One patient developed bowel injury during port placement, and another patient developed an ileal perforation 8 days following the PIPAC procedure. In our experience, even in the absence of signs of subacute obstruction, patients who have abdominal pain confined to one region or have clumping of bowel loops in one region (e.g., along the scar of a previous surgery) are the ones who could develop a perforation, and though access may not be a problem, PIPAC seems to be of limited use in these patients. So far no predictive factors for a response to PIPAC have been identified for any of the primary tumors. In our experience, patients with miliary disease respond better compared to those with large deposits (lesion score 2/3 versus 1) though we have not investigated this formally [26].

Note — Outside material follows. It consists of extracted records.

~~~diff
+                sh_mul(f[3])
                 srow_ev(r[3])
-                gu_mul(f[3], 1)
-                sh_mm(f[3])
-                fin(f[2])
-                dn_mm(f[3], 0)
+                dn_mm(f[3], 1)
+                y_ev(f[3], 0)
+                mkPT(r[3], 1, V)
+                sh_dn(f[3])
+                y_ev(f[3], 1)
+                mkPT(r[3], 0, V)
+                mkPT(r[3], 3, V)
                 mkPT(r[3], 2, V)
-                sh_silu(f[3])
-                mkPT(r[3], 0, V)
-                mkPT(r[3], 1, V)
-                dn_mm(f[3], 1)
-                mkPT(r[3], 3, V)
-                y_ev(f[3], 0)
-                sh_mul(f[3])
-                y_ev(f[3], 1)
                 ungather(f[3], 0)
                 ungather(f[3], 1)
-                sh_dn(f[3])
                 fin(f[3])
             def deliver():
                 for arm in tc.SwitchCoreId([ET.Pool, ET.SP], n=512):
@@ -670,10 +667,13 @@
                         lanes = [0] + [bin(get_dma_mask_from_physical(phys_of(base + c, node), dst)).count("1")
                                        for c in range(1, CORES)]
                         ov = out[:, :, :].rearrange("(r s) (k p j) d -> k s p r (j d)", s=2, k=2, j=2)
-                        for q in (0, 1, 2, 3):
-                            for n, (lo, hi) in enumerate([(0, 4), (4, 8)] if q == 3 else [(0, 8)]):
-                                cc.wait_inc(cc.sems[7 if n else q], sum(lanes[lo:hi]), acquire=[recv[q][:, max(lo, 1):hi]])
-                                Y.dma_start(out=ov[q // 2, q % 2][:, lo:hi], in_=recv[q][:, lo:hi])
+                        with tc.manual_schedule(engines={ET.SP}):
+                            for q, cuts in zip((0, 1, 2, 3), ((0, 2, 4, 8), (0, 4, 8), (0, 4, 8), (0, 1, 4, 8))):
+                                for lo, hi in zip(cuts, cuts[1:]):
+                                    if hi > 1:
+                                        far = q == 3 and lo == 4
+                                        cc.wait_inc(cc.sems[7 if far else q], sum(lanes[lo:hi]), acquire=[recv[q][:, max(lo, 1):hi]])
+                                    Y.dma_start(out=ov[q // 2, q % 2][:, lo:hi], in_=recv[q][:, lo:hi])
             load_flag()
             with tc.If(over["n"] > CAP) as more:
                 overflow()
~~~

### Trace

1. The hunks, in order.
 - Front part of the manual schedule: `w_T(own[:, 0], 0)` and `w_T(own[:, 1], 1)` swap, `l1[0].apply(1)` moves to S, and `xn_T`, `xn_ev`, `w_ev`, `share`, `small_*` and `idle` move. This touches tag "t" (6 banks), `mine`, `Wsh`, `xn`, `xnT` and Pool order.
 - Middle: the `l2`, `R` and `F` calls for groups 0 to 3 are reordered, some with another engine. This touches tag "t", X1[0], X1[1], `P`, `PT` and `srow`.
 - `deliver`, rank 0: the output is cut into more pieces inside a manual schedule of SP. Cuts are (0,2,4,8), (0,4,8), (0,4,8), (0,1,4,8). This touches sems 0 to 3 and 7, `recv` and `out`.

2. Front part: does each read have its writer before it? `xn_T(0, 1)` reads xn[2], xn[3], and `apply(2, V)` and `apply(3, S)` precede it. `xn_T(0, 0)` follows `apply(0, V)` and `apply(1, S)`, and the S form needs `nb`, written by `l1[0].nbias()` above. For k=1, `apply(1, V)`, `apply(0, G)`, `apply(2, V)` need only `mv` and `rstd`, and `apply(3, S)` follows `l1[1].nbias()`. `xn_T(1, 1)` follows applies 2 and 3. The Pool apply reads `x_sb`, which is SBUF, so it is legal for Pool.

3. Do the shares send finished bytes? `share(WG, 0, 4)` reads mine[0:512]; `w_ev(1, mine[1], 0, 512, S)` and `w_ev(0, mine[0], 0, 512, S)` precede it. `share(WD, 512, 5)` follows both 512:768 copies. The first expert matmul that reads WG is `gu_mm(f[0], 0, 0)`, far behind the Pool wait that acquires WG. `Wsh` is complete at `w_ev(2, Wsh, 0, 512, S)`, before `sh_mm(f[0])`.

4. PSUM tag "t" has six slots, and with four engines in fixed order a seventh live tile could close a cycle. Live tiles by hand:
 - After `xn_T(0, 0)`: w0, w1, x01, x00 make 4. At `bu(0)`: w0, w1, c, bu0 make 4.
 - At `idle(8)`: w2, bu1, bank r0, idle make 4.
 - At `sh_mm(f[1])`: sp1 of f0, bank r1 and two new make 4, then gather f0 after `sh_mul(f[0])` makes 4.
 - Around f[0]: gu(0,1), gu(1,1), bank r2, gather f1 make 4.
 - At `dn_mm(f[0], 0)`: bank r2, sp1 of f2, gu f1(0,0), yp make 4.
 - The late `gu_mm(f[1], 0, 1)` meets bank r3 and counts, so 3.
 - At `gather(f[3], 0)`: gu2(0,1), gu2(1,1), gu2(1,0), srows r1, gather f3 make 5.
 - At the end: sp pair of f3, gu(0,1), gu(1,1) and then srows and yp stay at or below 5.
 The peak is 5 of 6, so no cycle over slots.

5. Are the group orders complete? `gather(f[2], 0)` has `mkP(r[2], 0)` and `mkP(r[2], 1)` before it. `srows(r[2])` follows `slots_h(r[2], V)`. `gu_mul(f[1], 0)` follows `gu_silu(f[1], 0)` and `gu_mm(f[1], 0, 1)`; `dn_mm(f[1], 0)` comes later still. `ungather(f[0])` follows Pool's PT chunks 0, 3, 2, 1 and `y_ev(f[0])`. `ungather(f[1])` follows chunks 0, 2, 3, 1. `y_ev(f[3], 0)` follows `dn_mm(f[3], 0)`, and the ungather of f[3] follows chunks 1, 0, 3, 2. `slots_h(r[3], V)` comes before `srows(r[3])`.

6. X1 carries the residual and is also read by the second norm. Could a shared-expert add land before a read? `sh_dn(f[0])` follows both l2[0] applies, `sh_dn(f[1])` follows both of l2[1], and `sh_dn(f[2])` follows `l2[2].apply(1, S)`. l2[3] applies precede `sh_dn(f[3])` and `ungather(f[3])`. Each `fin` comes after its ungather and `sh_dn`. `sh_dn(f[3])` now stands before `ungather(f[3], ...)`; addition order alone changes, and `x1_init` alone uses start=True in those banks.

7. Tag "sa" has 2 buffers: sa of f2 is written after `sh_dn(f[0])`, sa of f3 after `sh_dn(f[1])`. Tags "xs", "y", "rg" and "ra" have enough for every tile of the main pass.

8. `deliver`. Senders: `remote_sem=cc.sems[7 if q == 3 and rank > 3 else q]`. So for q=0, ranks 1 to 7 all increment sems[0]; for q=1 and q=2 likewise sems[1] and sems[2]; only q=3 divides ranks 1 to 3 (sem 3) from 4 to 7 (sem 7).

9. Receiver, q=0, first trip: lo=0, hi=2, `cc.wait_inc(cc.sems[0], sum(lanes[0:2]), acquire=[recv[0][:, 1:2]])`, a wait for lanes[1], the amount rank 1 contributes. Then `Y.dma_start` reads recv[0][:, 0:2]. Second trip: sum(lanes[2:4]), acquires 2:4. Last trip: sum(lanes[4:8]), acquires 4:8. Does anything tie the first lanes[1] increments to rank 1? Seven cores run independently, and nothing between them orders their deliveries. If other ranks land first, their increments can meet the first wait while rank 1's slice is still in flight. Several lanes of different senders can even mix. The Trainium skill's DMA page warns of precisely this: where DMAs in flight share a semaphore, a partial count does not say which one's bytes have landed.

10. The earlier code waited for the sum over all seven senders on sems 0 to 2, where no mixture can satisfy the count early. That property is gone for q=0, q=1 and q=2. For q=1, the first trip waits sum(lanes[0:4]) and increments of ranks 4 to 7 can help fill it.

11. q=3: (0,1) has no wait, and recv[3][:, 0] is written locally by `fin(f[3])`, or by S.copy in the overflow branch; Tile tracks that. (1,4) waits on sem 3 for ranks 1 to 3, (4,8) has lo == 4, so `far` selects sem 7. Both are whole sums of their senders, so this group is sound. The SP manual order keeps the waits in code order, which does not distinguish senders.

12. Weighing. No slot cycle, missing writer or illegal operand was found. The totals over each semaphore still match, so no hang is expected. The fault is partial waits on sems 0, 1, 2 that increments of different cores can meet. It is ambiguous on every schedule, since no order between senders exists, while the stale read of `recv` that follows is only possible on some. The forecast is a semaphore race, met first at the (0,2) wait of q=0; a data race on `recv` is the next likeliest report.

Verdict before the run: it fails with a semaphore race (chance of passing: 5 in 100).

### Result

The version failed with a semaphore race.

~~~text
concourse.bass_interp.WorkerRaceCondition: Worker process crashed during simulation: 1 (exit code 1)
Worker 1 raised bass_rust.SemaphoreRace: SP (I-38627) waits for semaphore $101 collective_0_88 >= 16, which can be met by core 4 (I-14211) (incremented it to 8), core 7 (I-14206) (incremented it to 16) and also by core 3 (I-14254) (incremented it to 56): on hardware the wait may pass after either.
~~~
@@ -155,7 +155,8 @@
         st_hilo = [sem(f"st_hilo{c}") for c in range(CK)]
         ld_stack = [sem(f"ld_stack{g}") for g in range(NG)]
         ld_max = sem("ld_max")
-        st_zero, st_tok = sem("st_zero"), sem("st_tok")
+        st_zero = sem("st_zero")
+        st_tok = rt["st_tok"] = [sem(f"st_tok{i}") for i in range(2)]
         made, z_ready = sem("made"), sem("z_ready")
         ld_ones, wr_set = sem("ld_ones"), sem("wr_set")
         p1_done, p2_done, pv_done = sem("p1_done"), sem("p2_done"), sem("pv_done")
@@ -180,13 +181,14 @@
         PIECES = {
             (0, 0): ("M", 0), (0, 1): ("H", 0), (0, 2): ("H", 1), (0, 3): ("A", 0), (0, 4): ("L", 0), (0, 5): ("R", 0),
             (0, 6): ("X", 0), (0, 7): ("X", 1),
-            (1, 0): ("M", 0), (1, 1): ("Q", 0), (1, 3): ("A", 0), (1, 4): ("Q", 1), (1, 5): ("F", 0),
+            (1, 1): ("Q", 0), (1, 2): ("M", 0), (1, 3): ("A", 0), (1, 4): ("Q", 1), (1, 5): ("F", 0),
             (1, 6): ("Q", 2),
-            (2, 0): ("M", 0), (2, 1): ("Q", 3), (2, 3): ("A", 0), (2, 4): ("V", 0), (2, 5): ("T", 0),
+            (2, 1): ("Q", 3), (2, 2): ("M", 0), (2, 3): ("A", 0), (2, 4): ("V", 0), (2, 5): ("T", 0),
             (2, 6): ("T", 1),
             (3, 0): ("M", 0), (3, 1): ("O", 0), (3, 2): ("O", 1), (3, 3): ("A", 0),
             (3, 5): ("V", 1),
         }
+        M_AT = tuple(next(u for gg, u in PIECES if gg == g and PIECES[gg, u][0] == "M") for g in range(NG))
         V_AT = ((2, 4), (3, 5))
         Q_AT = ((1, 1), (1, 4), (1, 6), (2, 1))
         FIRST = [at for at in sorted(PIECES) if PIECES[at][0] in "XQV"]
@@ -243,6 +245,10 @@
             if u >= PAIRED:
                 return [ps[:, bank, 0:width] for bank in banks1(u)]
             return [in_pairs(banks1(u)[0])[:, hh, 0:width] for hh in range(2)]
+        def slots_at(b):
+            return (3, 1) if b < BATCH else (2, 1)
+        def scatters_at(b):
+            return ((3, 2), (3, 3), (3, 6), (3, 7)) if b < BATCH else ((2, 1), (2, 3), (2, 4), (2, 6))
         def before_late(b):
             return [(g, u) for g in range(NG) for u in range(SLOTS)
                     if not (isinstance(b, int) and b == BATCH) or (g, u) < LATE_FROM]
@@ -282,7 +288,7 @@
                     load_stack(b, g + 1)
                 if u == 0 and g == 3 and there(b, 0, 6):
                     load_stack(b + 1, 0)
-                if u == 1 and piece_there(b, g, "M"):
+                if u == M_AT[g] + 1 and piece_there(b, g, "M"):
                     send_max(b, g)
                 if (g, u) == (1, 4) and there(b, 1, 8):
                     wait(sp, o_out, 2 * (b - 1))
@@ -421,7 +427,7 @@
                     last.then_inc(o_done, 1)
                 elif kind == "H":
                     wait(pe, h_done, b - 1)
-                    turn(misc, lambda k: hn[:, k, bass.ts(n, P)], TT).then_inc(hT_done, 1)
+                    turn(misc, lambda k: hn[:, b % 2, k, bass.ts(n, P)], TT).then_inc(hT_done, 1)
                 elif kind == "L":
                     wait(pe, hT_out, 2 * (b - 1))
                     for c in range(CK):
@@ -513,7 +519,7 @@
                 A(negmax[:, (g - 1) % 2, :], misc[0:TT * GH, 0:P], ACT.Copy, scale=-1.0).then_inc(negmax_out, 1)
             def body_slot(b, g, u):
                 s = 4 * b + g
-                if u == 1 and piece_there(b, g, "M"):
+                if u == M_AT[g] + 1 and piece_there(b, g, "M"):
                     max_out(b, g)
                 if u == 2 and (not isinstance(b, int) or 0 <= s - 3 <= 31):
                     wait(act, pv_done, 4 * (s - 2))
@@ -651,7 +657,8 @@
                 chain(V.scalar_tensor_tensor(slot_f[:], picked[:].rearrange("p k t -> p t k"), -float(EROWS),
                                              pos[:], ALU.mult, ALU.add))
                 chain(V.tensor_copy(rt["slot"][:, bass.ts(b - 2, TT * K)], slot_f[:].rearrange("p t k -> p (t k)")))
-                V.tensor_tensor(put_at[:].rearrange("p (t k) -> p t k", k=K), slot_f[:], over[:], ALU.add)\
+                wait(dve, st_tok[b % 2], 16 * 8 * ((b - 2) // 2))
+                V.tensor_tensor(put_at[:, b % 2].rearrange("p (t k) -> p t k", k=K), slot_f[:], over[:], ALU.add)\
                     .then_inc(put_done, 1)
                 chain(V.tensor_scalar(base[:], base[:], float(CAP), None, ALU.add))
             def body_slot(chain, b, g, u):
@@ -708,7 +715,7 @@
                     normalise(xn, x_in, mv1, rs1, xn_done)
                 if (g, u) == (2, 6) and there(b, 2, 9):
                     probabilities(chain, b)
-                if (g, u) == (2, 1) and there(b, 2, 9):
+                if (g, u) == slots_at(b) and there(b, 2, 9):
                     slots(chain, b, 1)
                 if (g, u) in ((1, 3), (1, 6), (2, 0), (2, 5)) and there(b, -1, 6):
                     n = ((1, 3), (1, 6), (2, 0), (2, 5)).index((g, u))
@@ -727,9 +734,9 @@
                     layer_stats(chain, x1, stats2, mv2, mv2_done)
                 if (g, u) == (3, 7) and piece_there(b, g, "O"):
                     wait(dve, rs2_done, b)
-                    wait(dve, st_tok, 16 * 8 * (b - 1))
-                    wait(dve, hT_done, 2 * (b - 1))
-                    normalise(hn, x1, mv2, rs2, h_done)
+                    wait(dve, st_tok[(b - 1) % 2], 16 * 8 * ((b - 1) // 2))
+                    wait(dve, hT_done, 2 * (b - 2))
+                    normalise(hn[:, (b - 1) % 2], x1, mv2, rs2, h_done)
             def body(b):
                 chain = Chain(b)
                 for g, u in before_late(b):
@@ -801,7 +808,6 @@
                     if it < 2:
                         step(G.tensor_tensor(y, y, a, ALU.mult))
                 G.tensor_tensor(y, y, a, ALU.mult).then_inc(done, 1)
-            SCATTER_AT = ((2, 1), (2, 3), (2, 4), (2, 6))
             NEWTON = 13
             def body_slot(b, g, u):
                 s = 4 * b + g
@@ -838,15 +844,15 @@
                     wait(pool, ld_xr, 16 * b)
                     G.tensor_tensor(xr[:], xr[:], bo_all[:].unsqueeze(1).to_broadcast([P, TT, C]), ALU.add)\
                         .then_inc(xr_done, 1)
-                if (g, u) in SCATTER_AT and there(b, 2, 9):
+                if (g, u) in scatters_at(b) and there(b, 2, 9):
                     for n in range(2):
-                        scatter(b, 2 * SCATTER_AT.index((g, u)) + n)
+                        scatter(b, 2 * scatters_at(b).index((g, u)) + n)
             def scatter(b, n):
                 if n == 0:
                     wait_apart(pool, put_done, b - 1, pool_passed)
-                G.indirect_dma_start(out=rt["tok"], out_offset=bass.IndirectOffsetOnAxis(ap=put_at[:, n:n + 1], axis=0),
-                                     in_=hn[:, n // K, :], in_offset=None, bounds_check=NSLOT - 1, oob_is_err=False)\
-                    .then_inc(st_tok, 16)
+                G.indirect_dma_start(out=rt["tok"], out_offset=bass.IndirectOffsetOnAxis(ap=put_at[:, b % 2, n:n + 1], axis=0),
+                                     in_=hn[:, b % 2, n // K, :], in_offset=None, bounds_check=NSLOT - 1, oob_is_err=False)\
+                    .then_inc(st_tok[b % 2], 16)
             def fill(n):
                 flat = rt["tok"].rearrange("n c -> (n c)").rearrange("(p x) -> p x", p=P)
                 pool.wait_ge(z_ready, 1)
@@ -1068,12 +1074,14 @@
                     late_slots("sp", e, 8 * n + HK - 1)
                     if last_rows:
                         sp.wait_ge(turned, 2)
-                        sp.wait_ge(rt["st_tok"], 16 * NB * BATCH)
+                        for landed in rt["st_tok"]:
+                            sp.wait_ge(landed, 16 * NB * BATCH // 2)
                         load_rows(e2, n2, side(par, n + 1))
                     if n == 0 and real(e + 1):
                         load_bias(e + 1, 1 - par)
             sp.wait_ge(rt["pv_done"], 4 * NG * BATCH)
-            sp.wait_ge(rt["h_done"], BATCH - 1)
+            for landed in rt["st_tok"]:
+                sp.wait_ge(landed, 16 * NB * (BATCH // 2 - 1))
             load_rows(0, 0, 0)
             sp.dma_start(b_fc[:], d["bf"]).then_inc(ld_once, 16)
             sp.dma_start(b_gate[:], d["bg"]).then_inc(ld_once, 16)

The unexpected finding was the conversion to operability in 9 (19.1%) patients considering that < 50% of the patients had more than 1 PIPAC. Some patients had a very good response to 1 PIPAC alone (Fig. 2). When the disease became resectable after 1 PIPAC, we chose not to perform the second PIPAC due to cost constraints. The procedure was terminated after an evaluation of the disease extent, and biopsies had been performed. The intensification of the PIPAC regimen could be responsible for this. In two recent publications, 14.3% of the patients with gastric cancer and 54% patients with peritoneal mesothelioma had conversion to resectable disease [2, 36]. However, nearly 50% of the patients in both series had 3 or more PIPACs. The best method of assessing a response to PIPAC is still uncertain [37]. Nearly 35% of the patients had a reduction in ascites, and another 20% were able to undergo CRS. A grade 1 or 2 PRGS score was observed in < 10% of the total PIPAC and in 18.9% (7/37 PIPACs) of the procedures for which it was evaluated (Table 3). Several patients experienced symptomatic relief though the PRGS was grade 3 or 4.

Fig. 2

The peritoneal disease in a patient with advanced ovarian cancer who had a poor response to 3 cycles of systemic chemotherapy and was treated with systemic chemotherapy and PIPAC subsequently. A and B Peritoneal deposits before the first PIPAC. C and D Peritoneal deposits after the first PIPAC

This study has several limitations like the retrospective nature and a small sample size with the inclusion of different primary tumors. The selection criteria and indications were not uniform, and more than half the patients had only one PIPAC. Due to the heterogeneity of the patient population, it is not possible to study the response for different primary tumors separately or present the survival data. Thus, the impact of molecular profile, systemic chemotherapy, and other factors on the response cannot be elucidated. Quality-of-life scores that would more accurately capture the benefit of PIPAC are not available. The drugs were aerosolized separately leading to doubling of the time for aerosolization, but it may be possible to combine all the drugs except oxaliplatin in the same syringe. Despite these limitations, this is the first report on the use of taxane-PIPAC showing its feasibility and safety, and the response rates are encouraging. It is unclear whether systemic antitumor activity and IP activity of drugs are similar. The role of PIPAC with paclitaxel and docetaxel should be evaluated in well-designed studies for different primary tumors.

Conclusions

PIPAC with docetaxel in combination with other drugs commonly used for performing PIPAC is feasible and safe. The best methodology for using these drug combinations for PIPAC needs further evaluation. The role of PIPAC with both docetaxel and paclitaxel for different primary tumors should be investigated.